A few years ago, a retired preacher from a nearby town was to hold our morning and evening services while our own preacher left for a family gathering on Memorial Day weekend. The Warden, known for her hospitality, invited this elderly preacher and his wife to dinner and to spend the afternoon with us while awaiting his second service.
After dinner, he and I moved to the recliners of the living room while his wife and the Warden cleared the table. Because of the great age difference, we were having somewhat of a difficult time with conversation topics, so I flipped on the History Channel and turned the volume down real low. I was previously aware that the History Channel was going to air a Memorial Day Special on WWII all afternoon and I had planned on watching it. I thought perhaps it might also be a conversation starter for us ..... I had no idea just how correct that would be.
As his wife and the Warden joined us, the segment just starting on the History Channel was the landing at Normandy. I mentioned my admiration for those soldiers who climbed off the LCMs facing insurmountable odds.
"They expected a 70 percent causality rate," was his mater-of-fact reply, "or at least that is what they told us."
"Us?" I repeated as I turned the volume completely down.
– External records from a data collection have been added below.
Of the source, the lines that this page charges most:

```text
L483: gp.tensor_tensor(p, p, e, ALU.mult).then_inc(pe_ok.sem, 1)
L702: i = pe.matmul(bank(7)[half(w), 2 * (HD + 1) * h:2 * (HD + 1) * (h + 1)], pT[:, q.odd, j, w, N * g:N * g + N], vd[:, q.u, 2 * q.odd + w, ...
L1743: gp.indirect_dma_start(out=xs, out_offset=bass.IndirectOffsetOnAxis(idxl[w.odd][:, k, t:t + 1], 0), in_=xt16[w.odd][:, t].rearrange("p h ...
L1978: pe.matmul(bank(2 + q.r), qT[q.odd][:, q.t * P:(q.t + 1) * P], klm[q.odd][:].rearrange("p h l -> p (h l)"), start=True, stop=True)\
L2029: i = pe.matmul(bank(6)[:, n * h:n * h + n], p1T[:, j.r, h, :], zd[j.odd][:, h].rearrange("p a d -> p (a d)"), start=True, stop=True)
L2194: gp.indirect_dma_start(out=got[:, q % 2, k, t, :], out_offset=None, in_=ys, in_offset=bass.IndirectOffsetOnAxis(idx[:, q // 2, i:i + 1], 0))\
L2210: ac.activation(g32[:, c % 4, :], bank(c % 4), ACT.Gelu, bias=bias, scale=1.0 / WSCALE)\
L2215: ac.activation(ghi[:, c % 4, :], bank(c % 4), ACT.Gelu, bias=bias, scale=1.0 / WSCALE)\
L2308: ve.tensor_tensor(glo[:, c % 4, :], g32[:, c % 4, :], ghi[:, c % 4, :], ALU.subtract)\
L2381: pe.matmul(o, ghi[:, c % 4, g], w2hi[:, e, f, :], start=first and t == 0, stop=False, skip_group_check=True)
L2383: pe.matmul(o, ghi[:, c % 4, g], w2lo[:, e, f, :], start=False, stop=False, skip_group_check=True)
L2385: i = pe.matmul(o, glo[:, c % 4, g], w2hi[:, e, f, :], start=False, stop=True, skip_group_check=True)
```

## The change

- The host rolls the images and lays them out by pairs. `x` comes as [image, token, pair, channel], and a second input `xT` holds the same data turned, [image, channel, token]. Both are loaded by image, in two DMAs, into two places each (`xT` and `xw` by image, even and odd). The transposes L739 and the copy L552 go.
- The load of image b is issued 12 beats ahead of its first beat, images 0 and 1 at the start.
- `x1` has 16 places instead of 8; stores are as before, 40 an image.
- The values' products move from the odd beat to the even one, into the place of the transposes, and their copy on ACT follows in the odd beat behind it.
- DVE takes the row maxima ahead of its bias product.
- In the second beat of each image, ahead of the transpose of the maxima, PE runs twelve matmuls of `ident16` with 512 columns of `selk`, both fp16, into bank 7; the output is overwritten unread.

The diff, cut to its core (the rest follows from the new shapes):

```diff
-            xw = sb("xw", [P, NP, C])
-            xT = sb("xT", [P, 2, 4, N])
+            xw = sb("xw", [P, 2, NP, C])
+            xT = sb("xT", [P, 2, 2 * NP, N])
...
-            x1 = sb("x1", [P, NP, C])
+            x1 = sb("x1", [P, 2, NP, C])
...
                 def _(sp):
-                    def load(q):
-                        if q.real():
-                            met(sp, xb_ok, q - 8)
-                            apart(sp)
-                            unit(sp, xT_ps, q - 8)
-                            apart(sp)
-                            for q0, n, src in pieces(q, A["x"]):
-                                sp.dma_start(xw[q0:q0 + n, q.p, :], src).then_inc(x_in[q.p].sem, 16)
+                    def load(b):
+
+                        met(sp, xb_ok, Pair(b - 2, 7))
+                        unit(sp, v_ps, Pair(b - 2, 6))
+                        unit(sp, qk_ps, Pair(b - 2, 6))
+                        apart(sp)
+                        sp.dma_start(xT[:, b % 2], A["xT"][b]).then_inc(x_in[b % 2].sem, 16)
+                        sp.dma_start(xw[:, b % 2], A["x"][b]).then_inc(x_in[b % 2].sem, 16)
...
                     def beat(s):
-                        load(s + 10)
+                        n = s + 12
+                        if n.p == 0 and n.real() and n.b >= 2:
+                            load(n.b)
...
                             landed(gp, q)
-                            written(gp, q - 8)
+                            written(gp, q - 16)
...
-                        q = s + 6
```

"I landed with the second wave at Utah."
He seemed willing to talk so I turned off the TV and listened all afternoon to his first hand account of the invasion of Normandy, the liberation of France and ultimately Europe. He told of his part in the Battle of the Bulge as a foot soldier under Patton. With tears forming in his eyes, some of the carnage of two concentration camps in Austria. The afternoon was over much to soon and my history lesson ended. As we got up to leave, his wife of well over 50 years stated she had heard more that afternoon of his WWII experience than in all the 50 plus years of their marriage combined.
"He just never talks about it." she explained.
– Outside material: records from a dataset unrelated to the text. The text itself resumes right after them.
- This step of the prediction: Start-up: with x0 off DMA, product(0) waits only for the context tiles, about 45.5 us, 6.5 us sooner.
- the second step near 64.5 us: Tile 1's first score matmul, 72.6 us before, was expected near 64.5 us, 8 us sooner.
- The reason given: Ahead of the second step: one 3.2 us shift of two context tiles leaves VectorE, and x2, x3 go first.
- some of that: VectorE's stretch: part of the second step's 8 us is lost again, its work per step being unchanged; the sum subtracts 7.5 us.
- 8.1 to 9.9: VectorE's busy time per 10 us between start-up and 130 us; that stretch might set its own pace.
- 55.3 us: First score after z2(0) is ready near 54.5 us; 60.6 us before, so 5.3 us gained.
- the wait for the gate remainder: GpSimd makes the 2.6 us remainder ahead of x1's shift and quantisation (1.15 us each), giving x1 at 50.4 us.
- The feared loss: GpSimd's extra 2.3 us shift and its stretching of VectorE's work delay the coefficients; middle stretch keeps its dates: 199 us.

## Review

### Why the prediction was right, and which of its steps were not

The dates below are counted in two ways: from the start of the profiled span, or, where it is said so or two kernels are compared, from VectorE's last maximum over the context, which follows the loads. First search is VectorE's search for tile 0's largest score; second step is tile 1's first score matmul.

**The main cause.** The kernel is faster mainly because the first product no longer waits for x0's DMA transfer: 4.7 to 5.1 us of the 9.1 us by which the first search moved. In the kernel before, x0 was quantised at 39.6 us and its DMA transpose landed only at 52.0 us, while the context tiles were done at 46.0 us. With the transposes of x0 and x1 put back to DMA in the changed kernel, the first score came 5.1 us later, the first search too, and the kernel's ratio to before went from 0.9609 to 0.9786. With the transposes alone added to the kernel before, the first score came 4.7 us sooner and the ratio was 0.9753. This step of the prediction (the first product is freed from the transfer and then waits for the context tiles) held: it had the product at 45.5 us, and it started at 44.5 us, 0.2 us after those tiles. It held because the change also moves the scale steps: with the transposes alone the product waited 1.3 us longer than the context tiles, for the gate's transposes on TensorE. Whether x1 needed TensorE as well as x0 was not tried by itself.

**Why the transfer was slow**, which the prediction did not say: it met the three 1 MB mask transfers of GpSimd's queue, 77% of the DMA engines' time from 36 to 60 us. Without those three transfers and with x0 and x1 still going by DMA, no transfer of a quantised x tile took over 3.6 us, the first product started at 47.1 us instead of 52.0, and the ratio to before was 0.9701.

I have noticed that too, most veterans know we ... those of us who have never served in that manner .... won't completely understand.
And that is what this short blog is about ... an attempt to thank those "common people" who has kept this nation free ... the school bus driver who fought at Anzio ... the school teacher who as a marine landed on islands in the south Pacific ... the banker who flew spotter planes in Viet Nam ..... the college professor who fought in Korea ... the farmer who as a medic rode helicopters under fire into the rice paddies of Viet Nam to retrieve wounded soldiers ..... the rancher who laughs as he recounts some funny happening in the jungles, then cries when he recalls a buddy's name ... the list goes on from history ... and the list continues to grow with Iraqi Freedom.
Again, I thank you for your service.